Samsung Vice Chair Avoids Arrest In Connection With South Korean Bribery Case

Image courtesy of Adam Fagen

Days after a South Korean special prosecutor investigating a bribery scandal involving the country’s President sought the arrest of Samsung’s vice chairman, a court denied the request, citing a lack of evidence. 

Reuters reports that a South Korean judge on Thursday denied a request to arrest Jay Y. Lee, who was accused of paying $36.4 million in bribes to secure a merger of two affiliates, as well as perjury and embezzlement.

The judge in the case ruled that Lee’s arrest was not necessary at this point.

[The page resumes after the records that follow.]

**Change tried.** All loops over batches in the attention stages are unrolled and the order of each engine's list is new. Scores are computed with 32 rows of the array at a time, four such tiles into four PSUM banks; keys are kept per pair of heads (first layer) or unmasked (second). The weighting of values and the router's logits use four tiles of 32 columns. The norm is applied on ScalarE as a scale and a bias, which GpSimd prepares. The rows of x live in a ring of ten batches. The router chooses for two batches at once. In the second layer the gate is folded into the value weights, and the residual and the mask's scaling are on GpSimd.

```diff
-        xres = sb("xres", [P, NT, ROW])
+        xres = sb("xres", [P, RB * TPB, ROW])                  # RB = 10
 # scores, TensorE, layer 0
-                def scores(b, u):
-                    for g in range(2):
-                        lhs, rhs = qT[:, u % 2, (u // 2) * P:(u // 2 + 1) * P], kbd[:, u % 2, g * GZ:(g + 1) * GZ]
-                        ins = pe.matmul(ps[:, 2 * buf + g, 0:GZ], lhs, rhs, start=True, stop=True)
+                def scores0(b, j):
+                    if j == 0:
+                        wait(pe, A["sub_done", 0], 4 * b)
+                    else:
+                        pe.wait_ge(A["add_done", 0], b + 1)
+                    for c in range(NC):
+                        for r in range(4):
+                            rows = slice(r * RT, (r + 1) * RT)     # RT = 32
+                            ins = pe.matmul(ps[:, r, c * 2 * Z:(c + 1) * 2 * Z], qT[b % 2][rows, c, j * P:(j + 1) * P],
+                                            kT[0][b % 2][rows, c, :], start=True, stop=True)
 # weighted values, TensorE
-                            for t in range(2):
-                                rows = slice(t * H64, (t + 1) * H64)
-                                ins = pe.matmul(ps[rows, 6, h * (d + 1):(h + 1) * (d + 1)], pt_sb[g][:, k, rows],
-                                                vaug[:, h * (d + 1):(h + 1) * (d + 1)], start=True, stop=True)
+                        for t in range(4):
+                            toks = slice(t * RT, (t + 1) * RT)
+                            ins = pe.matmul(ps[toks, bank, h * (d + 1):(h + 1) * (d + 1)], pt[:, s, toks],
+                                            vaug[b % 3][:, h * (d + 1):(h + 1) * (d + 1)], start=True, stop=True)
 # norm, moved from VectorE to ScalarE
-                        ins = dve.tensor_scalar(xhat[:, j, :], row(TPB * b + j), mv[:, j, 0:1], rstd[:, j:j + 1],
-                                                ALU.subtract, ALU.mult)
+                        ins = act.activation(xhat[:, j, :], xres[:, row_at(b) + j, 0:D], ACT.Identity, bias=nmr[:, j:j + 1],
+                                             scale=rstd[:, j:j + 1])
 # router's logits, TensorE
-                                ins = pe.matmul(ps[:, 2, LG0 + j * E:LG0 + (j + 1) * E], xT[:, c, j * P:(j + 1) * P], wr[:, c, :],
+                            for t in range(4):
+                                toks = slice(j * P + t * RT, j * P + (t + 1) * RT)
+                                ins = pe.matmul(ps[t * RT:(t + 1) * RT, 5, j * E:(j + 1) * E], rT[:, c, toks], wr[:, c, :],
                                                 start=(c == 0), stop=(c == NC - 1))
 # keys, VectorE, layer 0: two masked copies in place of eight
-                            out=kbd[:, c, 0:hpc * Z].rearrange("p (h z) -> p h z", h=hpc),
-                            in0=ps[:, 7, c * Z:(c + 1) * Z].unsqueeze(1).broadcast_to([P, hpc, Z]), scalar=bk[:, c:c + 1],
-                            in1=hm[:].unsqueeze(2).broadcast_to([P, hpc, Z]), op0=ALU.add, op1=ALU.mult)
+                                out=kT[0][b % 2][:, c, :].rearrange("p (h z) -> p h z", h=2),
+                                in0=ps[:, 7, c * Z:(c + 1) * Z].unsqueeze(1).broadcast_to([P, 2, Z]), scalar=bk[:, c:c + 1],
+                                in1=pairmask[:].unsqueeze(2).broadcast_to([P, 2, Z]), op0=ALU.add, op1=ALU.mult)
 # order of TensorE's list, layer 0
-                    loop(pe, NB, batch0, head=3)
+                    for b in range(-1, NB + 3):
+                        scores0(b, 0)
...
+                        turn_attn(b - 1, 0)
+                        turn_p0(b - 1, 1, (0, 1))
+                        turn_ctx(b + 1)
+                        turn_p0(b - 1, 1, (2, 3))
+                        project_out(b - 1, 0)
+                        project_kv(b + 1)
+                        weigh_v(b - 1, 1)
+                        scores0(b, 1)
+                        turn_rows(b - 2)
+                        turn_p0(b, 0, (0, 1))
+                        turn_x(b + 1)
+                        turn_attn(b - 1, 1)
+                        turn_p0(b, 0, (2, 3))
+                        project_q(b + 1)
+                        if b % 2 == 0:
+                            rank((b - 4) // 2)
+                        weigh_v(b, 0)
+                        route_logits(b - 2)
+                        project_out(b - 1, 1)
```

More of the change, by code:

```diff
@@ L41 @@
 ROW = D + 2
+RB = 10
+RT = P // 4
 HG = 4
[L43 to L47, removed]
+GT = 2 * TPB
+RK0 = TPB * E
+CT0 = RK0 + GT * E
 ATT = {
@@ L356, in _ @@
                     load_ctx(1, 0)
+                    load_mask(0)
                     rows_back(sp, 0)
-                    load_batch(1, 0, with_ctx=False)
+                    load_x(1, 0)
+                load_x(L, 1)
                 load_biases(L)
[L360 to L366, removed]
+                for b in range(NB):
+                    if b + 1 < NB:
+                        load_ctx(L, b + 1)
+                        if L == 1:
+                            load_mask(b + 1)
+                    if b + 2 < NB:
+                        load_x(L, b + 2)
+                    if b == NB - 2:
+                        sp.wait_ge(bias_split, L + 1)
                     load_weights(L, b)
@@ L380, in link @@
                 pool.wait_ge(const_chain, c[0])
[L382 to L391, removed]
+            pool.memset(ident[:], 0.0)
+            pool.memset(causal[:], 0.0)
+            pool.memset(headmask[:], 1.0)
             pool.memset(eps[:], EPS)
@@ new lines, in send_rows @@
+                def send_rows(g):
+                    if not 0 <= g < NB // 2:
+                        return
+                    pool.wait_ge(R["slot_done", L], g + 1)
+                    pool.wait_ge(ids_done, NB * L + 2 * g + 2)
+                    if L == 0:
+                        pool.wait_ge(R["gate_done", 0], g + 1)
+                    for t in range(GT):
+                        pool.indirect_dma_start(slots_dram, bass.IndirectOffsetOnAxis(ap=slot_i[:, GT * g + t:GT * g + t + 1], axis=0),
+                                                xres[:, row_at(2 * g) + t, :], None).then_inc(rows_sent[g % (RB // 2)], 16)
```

“After reviewing the contents and the process of the investigation so far … it is difficult to acknowledge the necessity and substantiality of an arrest at the current stage,” the judge said, as reported by Reuters.

Despite, the court decision, a spokesperson for the special prosecutor’s office said it would continue to pursue the case, but was unclear if it would seek another arrest warrant request for Lee.

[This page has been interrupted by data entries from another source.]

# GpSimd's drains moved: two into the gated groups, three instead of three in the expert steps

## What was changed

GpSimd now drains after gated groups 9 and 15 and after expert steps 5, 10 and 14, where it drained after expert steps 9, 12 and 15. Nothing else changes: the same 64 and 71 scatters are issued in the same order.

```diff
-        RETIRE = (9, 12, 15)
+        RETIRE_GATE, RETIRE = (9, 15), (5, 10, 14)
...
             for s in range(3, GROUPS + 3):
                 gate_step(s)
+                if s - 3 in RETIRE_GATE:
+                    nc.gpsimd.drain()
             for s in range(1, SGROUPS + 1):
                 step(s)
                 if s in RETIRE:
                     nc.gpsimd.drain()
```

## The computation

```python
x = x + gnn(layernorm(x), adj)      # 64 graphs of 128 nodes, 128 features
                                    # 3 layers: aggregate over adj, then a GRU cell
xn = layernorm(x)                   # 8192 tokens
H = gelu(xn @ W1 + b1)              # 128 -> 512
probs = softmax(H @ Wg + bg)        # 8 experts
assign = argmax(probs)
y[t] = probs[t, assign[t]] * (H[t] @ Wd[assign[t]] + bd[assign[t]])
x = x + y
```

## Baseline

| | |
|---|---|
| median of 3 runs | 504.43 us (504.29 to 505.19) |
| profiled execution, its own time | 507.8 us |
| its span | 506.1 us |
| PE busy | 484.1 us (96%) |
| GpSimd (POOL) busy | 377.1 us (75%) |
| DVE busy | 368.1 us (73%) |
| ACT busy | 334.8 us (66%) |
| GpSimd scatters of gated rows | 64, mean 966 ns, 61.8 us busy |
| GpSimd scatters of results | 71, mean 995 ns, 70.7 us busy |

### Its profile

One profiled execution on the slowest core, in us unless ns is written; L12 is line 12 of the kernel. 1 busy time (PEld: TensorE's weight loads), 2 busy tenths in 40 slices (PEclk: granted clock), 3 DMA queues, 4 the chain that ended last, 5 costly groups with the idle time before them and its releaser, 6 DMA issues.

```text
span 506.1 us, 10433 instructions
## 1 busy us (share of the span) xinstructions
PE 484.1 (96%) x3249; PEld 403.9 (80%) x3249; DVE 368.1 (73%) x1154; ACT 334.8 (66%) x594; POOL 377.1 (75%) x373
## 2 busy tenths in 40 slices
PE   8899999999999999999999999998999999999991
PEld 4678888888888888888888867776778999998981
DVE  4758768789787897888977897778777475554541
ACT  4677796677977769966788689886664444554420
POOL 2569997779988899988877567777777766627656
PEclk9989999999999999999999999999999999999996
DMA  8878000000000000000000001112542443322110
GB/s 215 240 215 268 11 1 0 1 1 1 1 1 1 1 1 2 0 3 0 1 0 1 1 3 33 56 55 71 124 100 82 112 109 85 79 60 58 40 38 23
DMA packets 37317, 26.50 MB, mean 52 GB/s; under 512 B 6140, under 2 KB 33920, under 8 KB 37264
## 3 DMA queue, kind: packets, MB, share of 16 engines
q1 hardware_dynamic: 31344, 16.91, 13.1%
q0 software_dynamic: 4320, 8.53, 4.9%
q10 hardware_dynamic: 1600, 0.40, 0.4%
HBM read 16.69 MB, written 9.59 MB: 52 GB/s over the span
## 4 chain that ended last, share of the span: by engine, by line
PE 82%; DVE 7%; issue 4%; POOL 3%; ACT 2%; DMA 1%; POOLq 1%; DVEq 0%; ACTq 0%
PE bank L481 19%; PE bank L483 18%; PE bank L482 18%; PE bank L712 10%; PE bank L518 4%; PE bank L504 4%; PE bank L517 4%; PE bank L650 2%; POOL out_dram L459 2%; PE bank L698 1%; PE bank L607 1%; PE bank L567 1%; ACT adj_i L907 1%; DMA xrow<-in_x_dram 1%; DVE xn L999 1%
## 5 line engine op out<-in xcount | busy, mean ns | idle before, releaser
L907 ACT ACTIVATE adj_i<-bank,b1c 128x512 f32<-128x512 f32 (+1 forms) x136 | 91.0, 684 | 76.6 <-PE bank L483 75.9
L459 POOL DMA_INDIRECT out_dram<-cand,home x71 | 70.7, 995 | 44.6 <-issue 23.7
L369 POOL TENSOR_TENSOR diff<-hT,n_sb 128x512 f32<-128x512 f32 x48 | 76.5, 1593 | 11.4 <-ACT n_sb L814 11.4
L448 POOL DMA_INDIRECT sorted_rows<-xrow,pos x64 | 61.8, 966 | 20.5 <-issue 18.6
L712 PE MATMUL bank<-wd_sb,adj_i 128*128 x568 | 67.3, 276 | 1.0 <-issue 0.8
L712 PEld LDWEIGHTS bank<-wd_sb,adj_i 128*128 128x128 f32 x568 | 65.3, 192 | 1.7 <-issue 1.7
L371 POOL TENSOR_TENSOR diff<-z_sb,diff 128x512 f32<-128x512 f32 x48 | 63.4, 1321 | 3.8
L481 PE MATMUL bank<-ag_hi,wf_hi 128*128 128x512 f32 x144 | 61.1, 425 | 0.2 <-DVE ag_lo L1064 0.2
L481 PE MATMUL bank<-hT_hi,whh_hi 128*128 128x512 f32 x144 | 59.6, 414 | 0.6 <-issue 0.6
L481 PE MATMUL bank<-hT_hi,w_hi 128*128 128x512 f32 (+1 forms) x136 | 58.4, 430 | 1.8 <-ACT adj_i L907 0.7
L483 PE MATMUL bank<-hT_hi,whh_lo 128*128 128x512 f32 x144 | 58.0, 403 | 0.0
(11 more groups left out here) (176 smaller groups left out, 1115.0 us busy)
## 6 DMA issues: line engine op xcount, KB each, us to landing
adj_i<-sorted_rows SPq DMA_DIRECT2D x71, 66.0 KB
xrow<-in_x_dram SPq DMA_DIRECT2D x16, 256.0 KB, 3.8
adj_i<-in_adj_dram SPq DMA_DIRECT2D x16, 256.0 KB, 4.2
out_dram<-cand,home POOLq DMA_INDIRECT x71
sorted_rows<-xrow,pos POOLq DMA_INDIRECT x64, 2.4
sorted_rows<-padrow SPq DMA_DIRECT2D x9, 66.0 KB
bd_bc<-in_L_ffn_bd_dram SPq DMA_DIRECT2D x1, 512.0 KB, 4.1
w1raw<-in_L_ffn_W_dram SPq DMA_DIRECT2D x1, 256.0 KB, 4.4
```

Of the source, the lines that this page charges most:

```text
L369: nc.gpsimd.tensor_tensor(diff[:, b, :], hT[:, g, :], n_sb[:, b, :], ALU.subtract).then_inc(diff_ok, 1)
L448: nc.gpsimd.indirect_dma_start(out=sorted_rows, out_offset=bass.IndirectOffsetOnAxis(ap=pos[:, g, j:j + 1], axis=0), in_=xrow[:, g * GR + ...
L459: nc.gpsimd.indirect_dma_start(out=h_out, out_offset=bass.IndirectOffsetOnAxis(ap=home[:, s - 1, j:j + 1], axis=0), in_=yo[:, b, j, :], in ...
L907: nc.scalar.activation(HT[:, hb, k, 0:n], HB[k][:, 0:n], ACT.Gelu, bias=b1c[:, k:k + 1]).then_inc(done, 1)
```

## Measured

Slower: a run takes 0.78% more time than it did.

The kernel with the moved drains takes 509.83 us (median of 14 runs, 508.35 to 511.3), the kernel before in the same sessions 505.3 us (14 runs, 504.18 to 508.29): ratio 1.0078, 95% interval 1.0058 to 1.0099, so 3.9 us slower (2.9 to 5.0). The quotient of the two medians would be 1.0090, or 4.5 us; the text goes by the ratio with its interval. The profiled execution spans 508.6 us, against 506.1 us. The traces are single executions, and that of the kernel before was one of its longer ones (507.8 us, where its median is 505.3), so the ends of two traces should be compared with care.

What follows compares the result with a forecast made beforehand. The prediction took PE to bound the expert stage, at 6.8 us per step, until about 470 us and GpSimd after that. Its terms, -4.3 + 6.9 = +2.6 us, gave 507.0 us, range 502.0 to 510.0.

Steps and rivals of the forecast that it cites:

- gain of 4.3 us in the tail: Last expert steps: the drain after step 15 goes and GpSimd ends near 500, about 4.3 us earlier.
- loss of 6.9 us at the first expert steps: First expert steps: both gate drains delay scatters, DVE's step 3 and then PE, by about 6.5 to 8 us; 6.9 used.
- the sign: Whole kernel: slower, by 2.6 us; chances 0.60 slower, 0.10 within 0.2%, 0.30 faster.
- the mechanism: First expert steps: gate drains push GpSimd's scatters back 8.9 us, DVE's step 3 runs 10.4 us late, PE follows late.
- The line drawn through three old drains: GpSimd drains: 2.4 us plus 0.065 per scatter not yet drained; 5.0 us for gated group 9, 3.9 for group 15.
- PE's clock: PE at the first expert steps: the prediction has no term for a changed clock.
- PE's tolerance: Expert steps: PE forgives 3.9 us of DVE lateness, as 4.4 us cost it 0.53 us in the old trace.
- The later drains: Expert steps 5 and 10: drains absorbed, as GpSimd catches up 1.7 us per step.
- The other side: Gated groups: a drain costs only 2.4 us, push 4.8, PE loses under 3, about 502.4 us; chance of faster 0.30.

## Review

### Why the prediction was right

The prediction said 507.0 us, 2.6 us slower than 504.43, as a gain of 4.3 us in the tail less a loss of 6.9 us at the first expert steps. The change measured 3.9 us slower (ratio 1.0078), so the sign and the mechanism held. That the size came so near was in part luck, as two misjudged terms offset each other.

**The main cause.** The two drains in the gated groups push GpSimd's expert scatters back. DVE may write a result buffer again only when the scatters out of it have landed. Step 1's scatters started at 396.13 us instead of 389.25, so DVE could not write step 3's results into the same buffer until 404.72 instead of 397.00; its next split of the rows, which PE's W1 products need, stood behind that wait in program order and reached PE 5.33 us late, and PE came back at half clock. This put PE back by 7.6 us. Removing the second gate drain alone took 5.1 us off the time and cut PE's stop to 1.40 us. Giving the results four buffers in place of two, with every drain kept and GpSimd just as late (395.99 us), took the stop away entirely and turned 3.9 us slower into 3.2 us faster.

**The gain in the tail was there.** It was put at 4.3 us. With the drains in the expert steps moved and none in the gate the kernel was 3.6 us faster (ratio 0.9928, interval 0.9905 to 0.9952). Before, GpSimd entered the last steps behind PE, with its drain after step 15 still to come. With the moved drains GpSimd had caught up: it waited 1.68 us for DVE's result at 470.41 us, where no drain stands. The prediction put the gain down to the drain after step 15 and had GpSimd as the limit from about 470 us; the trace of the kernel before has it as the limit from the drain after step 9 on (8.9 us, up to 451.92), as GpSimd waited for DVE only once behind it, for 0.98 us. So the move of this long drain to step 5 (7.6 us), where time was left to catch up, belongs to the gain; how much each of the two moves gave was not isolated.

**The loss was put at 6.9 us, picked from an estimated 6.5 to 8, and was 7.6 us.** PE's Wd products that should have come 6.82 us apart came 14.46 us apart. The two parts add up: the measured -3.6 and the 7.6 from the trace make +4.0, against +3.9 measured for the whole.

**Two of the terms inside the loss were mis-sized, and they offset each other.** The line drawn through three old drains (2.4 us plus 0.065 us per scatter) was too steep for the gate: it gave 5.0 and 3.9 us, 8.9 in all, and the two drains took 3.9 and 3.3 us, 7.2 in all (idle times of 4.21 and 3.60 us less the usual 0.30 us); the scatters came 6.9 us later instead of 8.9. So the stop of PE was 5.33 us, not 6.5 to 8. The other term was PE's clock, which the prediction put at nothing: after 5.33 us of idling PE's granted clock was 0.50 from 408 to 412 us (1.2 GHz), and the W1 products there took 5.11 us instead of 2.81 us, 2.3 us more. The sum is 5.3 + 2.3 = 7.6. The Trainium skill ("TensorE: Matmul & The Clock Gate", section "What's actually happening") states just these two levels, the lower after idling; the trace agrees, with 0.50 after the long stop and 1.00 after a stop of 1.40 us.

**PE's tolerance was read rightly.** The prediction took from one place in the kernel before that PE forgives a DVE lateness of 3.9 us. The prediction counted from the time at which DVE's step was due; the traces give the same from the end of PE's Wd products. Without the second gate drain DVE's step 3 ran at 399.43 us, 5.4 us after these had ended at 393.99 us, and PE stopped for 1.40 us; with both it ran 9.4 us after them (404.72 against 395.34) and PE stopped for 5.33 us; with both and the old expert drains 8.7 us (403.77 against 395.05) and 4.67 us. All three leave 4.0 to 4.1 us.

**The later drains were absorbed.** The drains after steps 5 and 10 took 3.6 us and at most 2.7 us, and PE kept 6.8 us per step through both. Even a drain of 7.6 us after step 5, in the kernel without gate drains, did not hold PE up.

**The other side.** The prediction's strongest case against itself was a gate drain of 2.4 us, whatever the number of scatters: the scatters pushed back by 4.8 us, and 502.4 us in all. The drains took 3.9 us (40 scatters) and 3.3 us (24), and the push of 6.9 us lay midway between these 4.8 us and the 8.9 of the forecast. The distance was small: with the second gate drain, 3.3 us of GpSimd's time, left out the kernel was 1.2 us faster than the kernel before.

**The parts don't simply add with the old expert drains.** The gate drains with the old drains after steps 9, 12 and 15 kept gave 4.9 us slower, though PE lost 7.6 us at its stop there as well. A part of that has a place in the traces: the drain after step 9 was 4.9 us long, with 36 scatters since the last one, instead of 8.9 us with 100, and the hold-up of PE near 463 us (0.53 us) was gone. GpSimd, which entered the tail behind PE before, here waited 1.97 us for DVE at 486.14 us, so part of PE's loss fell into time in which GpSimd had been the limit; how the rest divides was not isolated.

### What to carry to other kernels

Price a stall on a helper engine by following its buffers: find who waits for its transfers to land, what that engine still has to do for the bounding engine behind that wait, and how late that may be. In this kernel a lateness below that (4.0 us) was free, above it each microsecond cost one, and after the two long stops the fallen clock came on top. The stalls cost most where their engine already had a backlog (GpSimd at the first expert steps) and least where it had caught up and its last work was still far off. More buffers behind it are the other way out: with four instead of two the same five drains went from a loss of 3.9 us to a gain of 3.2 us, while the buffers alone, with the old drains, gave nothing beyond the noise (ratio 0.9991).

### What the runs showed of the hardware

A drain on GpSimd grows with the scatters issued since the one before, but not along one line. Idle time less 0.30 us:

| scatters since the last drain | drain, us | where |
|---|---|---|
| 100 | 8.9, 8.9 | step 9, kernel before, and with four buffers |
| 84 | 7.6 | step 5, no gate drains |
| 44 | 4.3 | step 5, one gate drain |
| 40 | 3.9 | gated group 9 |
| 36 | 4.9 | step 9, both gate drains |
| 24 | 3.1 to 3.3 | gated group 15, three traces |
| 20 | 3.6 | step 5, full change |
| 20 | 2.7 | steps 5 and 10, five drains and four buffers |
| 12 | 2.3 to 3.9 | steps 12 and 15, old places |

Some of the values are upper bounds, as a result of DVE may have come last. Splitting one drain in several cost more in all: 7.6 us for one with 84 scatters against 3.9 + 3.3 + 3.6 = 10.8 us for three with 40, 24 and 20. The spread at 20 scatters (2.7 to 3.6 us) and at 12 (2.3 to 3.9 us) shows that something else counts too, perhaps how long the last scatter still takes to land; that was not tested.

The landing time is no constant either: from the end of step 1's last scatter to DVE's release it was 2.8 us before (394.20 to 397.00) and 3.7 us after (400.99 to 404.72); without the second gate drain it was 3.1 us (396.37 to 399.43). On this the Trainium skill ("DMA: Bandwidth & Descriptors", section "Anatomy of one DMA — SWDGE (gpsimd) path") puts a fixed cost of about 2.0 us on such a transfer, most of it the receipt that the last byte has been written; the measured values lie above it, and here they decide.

Additionally, the office tells Reuters that it has also classified Samsung Group Vice Chairman Choi Gee-sung as a suspect on suspicion of bribery, while two other Samsung officials are now under investigation.

Samsung said in a statement that with the decision “the merits of this case can now be determined without the need for detention.”

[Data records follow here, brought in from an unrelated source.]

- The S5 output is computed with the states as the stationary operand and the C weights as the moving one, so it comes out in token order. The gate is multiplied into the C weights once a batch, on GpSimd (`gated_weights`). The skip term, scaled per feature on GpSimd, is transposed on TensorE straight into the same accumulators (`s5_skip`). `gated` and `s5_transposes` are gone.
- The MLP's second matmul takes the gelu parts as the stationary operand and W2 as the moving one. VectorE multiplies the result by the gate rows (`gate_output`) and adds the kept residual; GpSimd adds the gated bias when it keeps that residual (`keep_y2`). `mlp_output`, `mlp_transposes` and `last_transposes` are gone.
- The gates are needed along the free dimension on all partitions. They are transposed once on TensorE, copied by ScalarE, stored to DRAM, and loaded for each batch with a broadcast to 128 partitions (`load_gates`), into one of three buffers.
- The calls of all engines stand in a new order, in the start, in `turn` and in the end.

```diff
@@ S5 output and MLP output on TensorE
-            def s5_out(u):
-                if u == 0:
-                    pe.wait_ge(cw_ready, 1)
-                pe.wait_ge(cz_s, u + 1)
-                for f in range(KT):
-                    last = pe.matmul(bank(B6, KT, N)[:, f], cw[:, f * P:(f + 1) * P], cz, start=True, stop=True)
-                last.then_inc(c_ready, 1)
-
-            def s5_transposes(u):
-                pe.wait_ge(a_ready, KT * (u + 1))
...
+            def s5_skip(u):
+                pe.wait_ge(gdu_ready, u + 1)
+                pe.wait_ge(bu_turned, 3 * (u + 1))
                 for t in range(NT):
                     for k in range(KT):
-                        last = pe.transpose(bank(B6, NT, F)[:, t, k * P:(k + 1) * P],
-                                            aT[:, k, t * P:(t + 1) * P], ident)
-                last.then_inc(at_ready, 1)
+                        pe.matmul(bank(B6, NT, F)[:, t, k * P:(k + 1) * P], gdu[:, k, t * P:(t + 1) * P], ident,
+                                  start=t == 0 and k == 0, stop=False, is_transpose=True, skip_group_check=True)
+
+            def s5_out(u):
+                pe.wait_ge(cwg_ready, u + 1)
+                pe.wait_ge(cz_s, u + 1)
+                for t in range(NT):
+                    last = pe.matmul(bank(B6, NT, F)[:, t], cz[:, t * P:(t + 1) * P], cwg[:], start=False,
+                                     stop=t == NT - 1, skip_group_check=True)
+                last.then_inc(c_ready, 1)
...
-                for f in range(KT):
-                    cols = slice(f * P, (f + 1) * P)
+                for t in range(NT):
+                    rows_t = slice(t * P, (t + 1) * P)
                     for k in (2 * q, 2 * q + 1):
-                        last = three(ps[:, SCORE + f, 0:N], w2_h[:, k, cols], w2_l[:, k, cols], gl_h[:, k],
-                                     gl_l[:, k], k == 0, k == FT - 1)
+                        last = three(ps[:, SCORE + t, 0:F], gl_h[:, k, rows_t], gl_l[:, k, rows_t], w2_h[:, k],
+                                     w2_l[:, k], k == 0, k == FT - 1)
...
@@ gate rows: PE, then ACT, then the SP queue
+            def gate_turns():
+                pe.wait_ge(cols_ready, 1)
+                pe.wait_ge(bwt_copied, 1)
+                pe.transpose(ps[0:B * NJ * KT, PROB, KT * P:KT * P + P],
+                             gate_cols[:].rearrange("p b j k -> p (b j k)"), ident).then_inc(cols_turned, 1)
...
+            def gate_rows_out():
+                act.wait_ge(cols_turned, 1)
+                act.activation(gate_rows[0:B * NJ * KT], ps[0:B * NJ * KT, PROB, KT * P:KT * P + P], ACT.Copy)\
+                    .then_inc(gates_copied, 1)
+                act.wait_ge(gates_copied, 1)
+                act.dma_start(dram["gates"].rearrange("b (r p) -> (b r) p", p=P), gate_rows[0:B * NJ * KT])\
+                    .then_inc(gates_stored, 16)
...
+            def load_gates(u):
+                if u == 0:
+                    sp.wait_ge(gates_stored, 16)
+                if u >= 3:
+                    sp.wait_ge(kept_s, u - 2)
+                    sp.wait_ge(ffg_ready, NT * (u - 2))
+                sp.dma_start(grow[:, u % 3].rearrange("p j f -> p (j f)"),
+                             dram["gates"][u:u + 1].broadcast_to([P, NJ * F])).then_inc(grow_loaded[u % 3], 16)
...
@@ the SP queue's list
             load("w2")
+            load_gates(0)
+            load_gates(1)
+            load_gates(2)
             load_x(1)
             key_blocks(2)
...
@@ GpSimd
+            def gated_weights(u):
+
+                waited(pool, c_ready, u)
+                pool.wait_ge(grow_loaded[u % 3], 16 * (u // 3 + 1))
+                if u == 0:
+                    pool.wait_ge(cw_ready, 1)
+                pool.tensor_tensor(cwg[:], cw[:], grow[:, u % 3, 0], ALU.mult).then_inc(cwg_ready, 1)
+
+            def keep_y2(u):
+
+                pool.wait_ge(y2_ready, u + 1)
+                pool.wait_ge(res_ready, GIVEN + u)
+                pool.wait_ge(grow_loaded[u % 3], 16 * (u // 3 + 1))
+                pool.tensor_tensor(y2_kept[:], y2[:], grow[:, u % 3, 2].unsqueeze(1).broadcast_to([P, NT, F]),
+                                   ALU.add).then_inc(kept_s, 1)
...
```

Lee was first publicly tied to the case last week when he faced 22 hours of questioning related to his part in the corruption scandal involving South Korea President Park Geun-hye.

The case involves whether or not millions of dollars in payments from Samsung to businesses and foundations run by an associate of the President’s — Choi Soon-sil — constituted a bribe, and if Lee had any personal dealings with the contributions.

The prosecutor’s office alleges that Samsung’s contributions — including $17 million in donations to Choi’s foundation and millions of dollars worth of contracts to companies she ran or was involved with — were made in exchange for a decision by the National Pension Services to support a merger of two of the electronic company’s affiliates.

The merger was personally reportedly beneficial to Lee, as it eventually led him to take over control of Samsung from his father.